Tamir explains that the first layer provides a way for administrators to query the graph through Microsoft’s interface or via APIs. “So you can formulate any kind of query that you want to understand the relationship between the different assets that you have,” he says.
Microsoft is enhancing the graph database to accept data from its new Microsoft Vulnerability Management (MVM) offering, enabling CSPM to mark external assets, he adds. “If you have assets that are externally facing the Internet, then that data also is accrued to the graph,” Tamir says. “Things that come in from the other defenders also get through to the graph.”
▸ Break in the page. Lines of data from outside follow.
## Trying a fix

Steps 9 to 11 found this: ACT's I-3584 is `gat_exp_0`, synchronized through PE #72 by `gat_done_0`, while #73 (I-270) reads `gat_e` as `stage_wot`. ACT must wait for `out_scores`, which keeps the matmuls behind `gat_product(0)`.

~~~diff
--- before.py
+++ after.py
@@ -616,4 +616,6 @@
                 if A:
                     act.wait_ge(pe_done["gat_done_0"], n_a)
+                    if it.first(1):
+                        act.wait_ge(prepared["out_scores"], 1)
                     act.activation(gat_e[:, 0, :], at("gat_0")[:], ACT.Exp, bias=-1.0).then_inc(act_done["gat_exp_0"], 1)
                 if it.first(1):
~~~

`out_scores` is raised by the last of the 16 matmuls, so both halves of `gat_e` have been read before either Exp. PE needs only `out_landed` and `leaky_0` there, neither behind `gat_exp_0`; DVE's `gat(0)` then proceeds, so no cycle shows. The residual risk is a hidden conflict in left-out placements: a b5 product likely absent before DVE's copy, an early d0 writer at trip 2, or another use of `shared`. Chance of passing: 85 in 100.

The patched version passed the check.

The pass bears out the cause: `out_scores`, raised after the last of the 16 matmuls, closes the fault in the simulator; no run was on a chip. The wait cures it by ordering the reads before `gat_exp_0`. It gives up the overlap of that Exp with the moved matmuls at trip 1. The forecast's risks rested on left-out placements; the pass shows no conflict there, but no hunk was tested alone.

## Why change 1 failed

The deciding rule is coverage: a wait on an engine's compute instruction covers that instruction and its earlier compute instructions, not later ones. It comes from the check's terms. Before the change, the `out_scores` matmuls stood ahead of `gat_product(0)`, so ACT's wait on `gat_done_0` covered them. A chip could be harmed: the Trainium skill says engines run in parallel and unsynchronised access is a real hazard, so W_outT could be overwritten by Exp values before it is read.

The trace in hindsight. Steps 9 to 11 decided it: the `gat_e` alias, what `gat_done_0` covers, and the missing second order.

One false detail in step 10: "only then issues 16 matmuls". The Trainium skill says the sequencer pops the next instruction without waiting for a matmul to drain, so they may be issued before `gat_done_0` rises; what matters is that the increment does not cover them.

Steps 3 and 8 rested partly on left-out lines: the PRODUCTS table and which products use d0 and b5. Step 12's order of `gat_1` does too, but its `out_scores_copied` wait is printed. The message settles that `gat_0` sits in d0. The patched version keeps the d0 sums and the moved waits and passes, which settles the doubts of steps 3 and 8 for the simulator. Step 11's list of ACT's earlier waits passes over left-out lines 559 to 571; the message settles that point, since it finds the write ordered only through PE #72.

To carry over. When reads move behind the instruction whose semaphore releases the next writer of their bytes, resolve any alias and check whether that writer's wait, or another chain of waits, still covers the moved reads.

Besides scanning compute instances, Microsoft has expanded Defender CSPM’s data discovery capabilities with GCP Cloud Storage. Jakkal’s blog noted that this will enable security administrators to identify over 100 types of sensitive information via the cloud security graph to analyze attack paths.
Microsoft is adding multicloud policy monitoring for free via its Microsoft cloud security benchmark (MCSP). Microsoft describes MCSP as a cloud-based control framework mapped to compliance standards, such as CIS, PCI, and NIST. MCSP support is generally available in AWS and Azure and in preview in GCP via the regulatory compliance dashboard in Microsoft Defender for Cloud.
Last month, Microsoft announced that it would expand free access to cloud logs using Microsoft Purview Audit, in response to complaints that its fee structure for logging hindered organizations’ investigations into an ongoing attack from a Chinese APT group. According to Microsoft, Purview Audit records and retains thousands of user and administrator operations across various Microsoft 365 offerings.